Dans le premier bâtiment qui lui a servi d'atelier, Anselm Kiefer construit un gigantesque amphithéâtre, une ziggourat inversée à partir de conteneurs moulés dans le béton. L'oeuvre évoque à la fois la ruine, l'Orient, accueille livres de plomb et bateaux échoués... Elle donne à voir immédiatement l'ampleur d'un art qui dépasse la mesure.

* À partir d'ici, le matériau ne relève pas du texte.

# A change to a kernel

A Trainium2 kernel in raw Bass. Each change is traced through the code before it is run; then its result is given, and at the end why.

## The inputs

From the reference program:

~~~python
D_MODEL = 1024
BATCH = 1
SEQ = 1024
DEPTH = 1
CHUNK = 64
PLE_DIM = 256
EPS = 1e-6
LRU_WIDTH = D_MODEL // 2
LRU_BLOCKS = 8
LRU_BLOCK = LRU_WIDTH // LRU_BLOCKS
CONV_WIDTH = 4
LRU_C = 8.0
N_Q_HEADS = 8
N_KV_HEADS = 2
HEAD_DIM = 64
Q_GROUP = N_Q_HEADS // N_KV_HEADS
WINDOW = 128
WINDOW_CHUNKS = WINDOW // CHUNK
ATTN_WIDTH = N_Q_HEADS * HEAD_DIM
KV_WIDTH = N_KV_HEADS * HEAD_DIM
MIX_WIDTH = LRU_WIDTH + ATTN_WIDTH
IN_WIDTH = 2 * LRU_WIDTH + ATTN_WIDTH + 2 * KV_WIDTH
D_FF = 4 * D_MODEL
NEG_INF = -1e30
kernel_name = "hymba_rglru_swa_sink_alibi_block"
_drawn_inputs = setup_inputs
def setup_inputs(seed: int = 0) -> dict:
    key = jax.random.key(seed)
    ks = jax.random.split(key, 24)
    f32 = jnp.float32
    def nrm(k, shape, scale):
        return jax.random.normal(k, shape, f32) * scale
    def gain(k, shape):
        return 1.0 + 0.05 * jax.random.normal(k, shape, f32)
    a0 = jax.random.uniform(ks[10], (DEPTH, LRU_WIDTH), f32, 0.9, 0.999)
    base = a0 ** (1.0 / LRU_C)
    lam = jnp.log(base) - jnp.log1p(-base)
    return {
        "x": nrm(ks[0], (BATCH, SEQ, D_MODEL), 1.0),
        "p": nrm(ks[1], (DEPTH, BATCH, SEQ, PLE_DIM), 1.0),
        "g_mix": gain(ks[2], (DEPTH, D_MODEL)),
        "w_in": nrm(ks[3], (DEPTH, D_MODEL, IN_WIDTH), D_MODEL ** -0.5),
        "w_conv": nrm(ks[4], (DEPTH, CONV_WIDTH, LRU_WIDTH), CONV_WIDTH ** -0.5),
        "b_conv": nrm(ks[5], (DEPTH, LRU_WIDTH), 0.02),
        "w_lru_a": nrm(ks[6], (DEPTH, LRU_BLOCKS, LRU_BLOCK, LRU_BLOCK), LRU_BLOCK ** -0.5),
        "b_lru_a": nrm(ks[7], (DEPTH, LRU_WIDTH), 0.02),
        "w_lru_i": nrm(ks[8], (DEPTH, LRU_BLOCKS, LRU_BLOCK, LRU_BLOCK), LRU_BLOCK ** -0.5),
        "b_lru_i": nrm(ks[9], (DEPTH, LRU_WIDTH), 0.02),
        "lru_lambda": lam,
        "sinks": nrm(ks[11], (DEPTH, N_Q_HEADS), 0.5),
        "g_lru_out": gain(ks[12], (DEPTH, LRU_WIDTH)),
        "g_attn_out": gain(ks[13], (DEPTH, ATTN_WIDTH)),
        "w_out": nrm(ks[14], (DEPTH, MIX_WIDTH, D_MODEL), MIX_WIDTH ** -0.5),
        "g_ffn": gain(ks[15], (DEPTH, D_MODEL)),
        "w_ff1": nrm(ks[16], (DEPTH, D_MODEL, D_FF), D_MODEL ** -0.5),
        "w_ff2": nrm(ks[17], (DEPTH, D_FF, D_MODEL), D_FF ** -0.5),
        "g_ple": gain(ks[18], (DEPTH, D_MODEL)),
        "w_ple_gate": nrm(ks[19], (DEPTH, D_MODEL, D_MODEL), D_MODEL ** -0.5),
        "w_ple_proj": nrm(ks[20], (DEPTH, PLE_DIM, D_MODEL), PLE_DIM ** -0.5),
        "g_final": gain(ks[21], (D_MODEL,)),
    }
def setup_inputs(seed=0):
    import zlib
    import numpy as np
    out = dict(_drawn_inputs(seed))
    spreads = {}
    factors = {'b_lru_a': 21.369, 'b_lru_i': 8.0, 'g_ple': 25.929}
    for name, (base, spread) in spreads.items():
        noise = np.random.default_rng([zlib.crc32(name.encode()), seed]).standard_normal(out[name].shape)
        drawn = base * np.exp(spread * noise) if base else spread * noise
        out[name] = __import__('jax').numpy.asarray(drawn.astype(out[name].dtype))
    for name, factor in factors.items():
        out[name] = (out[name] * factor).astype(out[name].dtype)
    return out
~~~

Au fil des pavillons, des oeuvres récentes rencontrent des créations plus anciennes. Les toiles en hommage en Paul Celan impressionnent particulièrement. Les paysages dévastées côtoient les ciels mystérieux. Les graines de tournesol, symbole solaire, essaiment comme une vie contenue et prête à exploser. Les allusions à l'histoire des arts sont nombreuses, du polyèdre mélancolique de Dürer au romantisme allemand, les poétesses de la Grèce antique croisent les martyres révolutionnaires. L'apocalypse guette, le monde semble prêt à s'effondrer mais résiste par la force de l'esprit, grâce à la beauté prête à éclore dans le chaos.

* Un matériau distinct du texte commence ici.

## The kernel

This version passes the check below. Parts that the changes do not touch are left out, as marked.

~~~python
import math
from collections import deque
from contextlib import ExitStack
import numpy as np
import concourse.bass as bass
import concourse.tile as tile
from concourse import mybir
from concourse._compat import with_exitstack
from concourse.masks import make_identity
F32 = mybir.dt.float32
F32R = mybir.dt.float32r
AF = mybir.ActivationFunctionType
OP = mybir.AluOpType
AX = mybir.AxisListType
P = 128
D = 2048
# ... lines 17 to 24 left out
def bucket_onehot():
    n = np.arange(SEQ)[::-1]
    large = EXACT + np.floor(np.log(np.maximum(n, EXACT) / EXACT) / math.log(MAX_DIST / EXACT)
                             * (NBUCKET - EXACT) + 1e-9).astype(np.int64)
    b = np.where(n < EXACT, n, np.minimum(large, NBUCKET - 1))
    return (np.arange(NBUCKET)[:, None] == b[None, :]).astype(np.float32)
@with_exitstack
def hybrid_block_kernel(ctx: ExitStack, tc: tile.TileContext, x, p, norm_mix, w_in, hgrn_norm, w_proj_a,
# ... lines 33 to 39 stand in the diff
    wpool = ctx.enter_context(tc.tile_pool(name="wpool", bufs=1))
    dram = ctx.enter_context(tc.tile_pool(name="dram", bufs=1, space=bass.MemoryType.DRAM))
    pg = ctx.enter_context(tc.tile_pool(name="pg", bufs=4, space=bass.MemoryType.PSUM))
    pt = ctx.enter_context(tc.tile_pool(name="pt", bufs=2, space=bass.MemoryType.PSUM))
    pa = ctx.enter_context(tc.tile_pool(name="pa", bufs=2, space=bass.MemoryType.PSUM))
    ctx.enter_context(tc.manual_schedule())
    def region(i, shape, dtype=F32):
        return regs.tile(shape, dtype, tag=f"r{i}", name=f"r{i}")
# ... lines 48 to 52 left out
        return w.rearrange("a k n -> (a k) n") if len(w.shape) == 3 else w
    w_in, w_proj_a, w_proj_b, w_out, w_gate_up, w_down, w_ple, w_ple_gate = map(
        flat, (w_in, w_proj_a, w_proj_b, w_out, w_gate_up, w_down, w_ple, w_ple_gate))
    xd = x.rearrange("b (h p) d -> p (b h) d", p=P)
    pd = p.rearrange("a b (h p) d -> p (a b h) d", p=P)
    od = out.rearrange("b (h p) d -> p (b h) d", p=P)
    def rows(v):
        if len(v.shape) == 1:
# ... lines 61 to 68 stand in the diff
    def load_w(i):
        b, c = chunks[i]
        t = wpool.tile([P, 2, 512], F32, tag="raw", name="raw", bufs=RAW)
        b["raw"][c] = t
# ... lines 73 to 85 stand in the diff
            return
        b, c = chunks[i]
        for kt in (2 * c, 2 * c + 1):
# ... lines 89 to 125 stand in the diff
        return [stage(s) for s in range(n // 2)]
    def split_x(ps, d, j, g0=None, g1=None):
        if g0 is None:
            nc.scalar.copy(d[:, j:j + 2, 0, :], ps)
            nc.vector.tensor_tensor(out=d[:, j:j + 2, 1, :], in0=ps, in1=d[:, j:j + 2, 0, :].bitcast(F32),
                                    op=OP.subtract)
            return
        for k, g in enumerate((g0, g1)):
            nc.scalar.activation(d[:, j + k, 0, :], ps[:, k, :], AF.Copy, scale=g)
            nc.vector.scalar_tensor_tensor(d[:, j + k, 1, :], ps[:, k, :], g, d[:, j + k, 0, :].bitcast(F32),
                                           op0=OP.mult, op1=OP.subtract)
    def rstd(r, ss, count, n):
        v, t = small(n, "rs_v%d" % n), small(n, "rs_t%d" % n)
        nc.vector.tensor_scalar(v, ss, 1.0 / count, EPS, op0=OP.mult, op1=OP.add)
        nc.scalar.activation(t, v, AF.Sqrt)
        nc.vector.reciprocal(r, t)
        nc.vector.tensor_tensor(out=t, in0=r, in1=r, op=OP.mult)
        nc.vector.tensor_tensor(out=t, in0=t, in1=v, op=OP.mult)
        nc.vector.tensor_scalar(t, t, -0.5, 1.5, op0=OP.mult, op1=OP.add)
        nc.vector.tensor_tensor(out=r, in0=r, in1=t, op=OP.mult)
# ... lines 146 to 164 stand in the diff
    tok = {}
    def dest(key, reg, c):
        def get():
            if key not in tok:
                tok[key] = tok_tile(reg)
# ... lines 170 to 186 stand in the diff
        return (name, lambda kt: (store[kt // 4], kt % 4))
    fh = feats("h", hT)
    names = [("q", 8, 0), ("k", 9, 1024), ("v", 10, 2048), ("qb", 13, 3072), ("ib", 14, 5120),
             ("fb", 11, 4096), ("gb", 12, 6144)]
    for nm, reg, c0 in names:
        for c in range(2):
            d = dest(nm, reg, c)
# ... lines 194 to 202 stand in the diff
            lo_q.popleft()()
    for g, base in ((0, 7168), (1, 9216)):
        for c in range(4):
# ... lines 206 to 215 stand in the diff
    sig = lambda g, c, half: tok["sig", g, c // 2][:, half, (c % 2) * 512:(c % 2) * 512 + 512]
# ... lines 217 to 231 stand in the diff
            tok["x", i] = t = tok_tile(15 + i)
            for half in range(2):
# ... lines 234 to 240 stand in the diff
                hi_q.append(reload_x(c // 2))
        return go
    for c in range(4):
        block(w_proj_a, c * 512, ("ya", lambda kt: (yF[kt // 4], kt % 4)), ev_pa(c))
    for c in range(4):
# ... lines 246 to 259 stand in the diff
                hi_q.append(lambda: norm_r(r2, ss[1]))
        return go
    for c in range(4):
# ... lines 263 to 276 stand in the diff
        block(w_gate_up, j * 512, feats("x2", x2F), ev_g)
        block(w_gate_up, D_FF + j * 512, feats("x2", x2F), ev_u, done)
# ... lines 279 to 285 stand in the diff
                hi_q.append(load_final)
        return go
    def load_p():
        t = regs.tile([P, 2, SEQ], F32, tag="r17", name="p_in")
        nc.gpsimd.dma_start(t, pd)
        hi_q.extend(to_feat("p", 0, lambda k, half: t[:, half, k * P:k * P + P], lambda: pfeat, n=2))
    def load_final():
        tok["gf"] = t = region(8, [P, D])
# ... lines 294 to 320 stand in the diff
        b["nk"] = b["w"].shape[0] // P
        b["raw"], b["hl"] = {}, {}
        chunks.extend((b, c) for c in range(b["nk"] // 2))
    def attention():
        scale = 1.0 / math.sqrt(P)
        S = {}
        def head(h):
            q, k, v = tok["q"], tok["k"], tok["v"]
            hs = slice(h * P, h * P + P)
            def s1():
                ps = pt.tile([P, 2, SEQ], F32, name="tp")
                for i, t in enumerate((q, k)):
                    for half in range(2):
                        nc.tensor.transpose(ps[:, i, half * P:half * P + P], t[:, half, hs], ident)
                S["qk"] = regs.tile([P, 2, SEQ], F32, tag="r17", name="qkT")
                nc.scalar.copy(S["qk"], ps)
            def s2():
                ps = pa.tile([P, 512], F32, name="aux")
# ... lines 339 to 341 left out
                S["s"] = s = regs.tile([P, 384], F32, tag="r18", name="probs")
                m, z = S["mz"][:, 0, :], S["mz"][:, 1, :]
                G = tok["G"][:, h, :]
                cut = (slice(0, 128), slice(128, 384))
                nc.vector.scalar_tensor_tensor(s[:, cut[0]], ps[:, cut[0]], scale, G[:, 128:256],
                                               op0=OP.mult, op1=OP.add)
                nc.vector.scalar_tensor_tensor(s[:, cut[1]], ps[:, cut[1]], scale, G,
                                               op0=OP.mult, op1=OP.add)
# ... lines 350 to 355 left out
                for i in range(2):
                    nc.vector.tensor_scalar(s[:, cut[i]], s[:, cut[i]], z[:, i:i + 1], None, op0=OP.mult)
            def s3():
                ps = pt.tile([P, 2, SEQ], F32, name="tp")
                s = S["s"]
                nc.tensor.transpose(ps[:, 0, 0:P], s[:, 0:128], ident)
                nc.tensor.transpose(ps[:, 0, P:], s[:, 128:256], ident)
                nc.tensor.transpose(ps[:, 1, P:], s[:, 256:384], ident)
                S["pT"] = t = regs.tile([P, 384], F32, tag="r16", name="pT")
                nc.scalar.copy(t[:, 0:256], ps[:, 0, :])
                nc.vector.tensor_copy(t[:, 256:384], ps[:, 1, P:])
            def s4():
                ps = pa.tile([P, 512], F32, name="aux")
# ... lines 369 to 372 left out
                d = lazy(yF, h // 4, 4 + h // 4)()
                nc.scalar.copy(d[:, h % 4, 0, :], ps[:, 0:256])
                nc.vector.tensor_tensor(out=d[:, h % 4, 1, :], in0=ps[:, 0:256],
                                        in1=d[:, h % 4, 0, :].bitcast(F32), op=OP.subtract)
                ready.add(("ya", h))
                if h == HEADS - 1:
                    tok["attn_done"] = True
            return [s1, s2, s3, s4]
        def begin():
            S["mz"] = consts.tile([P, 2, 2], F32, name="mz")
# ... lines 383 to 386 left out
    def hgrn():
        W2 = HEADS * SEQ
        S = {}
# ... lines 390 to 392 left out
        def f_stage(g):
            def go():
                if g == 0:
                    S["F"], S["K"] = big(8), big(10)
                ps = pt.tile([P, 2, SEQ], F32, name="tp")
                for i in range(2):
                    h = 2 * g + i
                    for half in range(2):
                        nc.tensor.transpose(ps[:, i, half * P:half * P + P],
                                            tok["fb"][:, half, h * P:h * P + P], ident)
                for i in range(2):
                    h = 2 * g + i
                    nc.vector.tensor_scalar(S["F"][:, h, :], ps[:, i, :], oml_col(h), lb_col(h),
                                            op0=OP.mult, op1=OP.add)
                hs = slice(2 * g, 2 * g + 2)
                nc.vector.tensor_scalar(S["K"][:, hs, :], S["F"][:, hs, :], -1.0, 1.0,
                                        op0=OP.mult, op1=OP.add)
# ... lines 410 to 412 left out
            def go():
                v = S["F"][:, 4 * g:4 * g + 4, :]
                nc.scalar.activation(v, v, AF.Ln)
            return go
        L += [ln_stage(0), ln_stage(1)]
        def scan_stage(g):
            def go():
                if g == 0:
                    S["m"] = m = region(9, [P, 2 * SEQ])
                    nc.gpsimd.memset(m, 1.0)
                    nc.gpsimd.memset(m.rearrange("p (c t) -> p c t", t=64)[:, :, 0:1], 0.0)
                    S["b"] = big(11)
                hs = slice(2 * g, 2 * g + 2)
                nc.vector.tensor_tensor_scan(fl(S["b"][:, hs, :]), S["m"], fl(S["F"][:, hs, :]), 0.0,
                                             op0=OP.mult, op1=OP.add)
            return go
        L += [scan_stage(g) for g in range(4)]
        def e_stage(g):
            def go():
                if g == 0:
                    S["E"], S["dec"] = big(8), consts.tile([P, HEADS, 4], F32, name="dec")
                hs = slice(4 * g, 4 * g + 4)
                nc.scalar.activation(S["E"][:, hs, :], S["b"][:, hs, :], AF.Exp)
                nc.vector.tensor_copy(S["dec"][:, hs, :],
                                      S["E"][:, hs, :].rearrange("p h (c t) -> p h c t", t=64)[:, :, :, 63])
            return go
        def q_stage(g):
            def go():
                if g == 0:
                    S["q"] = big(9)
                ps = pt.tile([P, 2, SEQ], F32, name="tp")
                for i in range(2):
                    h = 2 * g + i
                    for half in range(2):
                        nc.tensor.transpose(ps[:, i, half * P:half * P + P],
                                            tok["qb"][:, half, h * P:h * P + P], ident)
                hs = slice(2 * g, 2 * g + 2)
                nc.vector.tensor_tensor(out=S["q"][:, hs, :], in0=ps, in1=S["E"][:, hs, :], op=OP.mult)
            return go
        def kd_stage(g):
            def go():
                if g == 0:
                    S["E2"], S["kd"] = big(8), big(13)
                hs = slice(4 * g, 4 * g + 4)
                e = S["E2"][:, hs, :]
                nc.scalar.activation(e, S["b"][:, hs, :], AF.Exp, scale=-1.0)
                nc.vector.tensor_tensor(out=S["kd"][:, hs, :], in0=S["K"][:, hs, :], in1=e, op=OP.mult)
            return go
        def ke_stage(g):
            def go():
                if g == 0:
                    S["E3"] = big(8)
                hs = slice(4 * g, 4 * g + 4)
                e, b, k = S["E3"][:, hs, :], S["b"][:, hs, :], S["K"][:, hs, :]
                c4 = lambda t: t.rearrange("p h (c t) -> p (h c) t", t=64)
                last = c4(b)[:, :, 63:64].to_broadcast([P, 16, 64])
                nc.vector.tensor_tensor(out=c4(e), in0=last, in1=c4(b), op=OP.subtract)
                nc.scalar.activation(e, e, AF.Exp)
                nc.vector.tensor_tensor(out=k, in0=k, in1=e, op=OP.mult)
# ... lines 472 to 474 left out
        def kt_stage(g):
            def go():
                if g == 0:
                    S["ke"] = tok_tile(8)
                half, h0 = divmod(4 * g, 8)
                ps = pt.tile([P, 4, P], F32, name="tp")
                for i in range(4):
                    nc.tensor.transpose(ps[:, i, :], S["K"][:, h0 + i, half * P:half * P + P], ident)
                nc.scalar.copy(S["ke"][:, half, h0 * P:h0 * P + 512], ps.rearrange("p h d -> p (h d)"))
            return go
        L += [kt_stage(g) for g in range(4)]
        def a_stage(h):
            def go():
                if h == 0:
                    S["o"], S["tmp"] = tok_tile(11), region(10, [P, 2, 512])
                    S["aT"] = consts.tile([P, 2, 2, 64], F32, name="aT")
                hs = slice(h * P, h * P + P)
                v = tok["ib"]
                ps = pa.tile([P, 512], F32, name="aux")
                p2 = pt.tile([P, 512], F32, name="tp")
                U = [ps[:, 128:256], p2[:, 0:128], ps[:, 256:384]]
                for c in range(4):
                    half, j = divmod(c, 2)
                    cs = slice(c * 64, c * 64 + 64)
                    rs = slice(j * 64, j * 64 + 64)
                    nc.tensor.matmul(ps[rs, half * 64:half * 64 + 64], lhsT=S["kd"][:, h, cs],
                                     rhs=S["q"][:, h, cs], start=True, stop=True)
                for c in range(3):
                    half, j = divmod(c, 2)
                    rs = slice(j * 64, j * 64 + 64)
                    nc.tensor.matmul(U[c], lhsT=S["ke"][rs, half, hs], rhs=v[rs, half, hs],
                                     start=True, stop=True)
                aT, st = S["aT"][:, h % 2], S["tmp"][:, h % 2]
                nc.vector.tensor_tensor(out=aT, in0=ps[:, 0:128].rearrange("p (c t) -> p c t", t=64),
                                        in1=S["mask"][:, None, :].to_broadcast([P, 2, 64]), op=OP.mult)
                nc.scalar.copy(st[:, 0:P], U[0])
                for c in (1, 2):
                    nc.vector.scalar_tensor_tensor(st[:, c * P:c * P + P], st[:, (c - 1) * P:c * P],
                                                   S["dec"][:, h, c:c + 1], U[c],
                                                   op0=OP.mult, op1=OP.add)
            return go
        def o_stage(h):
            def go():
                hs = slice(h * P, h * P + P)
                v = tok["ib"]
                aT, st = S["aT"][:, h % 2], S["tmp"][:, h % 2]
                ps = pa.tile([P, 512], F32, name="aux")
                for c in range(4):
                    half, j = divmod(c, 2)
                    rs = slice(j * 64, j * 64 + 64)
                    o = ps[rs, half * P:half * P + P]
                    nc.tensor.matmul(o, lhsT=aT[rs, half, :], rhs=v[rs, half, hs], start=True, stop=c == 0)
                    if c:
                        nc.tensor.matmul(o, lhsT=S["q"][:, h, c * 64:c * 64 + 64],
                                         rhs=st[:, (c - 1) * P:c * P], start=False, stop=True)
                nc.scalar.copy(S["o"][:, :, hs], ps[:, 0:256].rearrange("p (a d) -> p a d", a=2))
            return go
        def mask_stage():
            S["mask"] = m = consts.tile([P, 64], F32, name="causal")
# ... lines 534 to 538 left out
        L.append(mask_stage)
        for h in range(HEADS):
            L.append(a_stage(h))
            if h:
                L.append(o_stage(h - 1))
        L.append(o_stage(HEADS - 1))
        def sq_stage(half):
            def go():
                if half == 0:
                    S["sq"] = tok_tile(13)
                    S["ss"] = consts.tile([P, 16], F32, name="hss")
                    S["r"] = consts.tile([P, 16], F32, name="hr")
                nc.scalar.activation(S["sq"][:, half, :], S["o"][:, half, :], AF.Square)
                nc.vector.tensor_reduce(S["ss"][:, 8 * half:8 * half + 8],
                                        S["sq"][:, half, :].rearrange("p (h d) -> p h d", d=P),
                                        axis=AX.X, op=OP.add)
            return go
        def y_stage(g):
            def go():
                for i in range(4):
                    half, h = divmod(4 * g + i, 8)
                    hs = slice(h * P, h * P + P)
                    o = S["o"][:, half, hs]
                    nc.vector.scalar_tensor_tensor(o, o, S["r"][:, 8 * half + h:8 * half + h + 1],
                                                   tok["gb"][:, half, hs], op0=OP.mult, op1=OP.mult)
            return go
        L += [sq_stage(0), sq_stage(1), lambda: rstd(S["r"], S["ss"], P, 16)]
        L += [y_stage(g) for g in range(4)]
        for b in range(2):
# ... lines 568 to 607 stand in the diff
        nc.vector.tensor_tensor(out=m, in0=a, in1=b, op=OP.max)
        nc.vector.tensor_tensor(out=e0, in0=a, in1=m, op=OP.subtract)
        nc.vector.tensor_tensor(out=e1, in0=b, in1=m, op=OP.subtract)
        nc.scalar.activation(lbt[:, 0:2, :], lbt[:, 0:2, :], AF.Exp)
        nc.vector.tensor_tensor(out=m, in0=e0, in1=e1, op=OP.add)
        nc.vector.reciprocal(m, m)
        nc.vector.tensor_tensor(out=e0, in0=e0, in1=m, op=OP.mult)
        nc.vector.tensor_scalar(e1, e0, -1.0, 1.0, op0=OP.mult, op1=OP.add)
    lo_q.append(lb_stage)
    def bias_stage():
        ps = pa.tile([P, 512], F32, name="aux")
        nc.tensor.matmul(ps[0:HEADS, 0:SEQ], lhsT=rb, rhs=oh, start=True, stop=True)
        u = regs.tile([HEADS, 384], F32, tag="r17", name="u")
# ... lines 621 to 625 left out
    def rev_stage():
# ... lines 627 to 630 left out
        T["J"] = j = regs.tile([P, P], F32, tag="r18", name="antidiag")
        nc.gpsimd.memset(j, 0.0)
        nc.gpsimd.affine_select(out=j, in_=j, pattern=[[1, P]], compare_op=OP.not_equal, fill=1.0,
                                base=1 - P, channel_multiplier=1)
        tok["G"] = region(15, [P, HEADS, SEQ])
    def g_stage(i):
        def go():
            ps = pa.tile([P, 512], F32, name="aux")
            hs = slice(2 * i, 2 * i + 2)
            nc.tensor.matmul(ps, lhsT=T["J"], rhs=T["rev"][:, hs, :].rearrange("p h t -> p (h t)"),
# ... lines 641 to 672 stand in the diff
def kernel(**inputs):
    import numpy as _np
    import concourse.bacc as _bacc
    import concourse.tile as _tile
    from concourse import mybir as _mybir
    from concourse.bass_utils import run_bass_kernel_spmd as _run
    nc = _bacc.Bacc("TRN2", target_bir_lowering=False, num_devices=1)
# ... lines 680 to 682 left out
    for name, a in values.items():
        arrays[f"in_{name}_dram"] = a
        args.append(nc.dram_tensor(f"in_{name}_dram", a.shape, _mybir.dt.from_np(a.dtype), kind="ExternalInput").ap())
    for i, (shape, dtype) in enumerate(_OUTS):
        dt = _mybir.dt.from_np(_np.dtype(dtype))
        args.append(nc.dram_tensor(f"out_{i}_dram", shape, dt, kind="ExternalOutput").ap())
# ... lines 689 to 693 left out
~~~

Cet esprit peut s'élever vers les "Palais Celestes", avec des tours bancales dispersées dans le paysage, moulées à nouveau dans des conteneurs. Les blocs accumulés évoquent les ruines de son enfance, mais aussi la mystique juive et les défaites de l'homme qui souhaite atteindre le Créateur.

Pour toucher l'esprit de l'artiste, il est aussi possible plonger sous terre. Au sein du domaine, Anselm Kiefer a creusé un gigantesque réseau de tunnels et de salles souterraines, reliant plusieurs pavillons comme des synapses. On pénètre alors dans la Terre, dans la mémoire, dans les racines d'un projet artistique à nul autre pareil. "Ce que vous voyez à la Ribaute est l'unité d'un tout, où les éléments sont liés entre eux, se complétant, s'opposant, s'éloignant les uns des autres pour mieux se retrouver, explique l'artiste. Ils se ramifient, forment des réseaux, non seulement grâce aux passerelles et aux tunnels, mais aussi en raison de leurs relations internes".


Ouvert de la mi-mai à la fin du mois d'octobre. Fondation Eschaton, La Ribaute, Barjac. 25 €, 15 €, uniquement en visites guidées, réservations sur eschaton-foundation.com.